Наконец появился врач. Увидев состояние Скедони и бросив взгляд на бесчувственного Николу, он коротко и не задумываясь поставил диагноз: отравление. По его мнению, яд был очень сильный, действовал исподволь, коварно, и в этом случае противоядий у него не было. Однако он отдал необходимые распоряжения, могущие облегчить страдания.

Скедони стало лучше, конвульсии прошли, но состояние Николы было ужасным, он задыхался и, видимо, испытывал страшные муки. Он скончался, не приходя в сознание, прежде чем врач, пославший за лекарством, смог облегчить его страдания.

Доставленное лекарство, однако, на время помогло Скедони, к нему вернулось сознание, и он вновь обрел дар речи. Первым, что он произнес, было имя Николы.

— Он жив? — спросил Скедони, с великим трудом произнося слова. Окружившие его люди молчали, и это молчание, казалось, придало ему силы.

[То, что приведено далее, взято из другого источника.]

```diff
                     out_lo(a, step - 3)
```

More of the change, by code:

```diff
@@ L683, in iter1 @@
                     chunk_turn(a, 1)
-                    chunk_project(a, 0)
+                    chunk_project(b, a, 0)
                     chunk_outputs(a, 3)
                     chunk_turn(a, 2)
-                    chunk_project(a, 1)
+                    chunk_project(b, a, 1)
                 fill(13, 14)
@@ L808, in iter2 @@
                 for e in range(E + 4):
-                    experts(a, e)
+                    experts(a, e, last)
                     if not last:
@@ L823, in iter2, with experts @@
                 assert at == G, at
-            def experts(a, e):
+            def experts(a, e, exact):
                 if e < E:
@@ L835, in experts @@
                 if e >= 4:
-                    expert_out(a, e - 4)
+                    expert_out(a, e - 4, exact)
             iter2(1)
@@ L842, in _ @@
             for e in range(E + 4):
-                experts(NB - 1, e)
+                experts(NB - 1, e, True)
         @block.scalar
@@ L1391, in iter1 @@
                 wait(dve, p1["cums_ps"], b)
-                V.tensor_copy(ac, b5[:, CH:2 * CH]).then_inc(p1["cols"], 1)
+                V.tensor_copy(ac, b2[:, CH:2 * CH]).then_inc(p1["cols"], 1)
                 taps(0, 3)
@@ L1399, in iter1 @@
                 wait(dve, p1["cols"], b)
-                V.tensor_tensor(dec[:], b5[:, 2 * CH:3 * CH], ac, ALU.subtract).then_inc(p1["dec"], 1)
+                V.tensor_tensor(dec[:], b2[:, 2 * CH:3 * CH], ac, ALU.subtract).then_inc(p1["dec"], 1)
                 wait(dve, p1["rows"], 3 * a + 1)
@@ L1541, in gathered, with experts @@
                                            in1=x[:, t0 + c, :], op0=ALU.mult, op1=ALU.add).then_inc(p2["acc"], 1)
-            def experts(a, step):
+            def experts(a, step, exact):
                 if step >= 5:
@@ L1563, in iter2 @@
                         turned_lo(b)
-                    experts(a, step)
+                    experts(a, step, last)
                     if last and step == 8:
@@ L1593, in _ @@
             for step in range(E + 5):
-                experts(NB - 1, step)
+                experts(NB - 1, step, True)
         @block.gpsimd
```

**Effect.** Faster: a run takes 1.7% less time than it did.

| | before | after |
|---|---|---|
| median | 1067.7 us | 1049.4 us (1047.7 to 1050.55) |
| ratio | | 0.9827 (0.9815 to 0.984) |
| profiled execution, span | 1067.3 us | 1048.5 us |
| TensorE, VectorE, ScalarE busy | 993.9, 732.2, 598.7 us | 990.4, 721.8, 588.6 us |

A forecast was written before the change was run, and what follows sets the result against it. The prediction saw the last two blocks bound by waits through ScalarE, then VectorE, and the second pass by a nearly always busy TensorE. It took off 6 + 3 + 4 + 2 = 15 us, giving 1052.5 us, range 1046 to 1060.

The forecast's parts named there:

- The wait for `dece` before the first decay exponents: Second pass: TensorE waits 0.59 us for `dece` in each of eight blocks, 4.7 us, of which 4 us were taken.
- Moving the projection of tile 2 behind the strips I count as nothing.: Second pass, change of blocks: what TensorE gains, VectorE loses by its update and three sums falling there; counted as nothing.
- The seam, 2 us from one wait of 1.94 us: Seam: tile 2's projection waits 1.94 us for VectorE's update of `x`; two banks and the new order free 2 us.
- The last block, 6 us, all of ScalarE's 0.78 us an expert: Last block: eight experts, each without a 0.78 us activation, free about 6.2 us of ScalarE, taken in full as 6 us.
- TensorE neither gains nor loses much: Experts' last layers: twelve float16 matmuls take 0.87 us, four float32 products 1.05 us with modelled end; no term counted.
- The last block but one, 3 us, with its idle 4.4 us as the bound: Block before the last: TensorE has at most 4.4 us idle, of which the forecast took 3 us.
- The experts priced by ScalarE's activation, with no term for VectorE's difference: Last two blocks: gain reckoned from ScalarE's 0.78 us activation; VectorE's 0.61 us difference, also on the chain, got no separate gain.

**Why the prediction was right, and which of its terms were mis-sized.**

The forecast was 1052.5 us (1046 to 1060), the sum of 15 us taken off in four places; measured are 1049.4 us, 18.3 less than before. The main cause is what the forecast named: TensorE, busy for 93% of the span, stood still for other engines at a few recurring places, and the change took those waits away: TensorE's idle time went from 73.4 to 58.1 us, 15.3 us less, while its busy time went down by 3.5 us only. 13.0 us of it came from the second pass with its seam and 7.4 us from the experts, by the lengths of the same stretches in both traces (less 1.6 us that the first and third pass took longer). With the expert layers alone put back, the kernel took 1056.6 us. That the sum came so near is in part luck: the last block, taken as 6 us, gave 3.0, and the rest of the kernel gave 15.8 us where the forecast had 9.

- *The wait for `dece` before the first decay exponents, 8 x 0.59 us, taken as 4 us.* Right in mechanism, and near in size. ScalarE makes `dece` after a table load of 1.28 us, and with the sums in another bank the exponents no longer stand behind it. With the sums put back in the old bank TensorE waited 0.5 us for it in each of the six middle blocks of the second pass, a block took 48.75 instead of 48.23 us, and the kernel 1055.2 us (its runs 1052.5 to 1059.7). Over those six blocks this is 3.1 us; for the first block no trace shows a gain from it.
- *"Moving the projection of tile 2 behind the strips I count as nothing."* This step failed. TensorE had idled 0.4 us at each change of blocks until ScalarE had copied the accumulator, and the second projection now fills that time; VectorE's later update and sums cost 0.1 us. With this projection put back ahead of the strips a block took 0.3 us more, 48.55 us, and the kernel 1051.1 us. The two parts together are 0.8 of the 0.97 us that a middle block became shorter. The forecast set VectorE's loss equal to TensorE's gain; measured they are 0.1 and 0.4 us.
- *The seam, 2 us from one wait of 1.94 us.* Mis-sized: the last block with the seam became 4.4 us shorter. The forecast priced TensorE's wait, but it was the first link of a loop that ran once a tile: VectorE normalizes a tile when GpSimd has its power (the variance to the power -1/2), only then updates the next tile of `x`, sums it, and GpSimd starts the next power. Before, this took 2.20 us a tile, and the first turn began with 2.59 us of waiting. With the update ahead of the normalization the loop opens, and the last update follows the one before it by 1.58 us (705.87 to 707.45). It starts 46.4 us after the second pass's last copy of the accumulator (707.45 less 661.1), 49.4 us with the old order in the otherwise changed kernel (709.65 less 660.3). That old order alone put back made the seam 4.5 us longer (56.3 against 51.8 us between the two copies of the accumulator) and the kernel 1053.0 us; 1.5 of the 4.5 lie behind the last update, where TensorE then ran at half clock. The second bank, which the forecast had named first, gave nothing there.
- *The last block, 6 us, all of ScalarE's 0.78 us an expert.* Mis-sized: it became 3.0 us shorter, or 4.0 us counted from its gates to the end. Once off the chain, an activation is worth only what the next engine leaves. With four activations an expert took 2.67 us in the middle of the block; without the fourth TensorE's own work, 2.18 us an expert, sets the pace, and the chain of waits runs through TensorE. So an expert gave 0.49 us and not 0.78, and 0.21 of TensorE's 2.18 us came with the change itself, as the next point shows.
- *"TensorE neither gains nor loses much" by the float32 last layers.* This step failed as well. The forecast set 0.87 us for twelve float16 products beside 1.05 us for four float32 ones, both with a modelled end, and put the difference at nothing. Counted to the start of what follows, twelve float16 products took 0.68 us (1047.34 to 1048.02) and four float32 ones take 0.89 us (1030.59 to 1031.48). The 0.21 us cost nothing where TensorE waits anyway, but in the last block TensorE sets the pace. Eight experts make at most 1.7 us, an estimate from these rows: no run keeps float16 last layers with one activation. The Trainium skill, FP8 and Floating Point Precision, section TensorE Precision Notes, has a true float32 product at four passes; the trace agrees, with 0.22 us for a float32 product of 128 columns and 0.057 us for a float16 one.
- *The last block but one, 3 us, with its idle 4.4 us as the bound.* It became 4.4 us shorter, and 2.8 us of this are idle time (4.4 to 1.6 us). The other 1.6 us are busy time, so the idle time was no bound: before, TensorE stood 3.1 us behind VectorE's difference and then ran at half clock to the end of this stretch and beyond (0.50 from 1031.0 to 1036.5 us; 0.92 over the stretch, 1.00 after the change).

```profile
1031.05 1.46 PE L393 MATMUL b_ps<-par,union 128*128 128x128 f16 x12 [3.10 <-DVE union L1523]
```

Этим воспользовался присутствующий здесь инквизитор и справился о самочувствии самого Скедони, а затем осторожно спросил о причине смерти Николы.

— Отравлен, — коротко и с видимой радостью произнес Скедони.

— Кем? — не останавливаясь, спросил инквизитор. — Помни, брат, ты на смертном одре. Говори только правду.

— Я не намерен ее скрывать, — охотно ответил Скедони. — Как и своего удовлетворения, — добавил он и умолк, обессиленный. — Я отплатил тому, кто уничтожил меня… И смог избежать позорной смерти… — еле слышно добавил он.

Скедони умолк. Видимо, силы покидали его. Инквизитор приказал секретарю записывать все слова умирающего.

— Вы признаетесь в том, что отравили себя и отца Николу? — дав ему немного отдохнуть, снова спросил инквизитор.

Скедони ответил не сразу, но наконец после долгой паузы произнес:

— Признаюсь.

Инквизитор торопливо спросил, как он это сделал, где достал яд, были ли у него соучастники.

— Я сделал это сам, — коротко ответил Скедони.

— Где вы достали яд?

Скедони опять молчал, собираясь с силами.

— Я прятал его в одежде, — наконец промолвил он.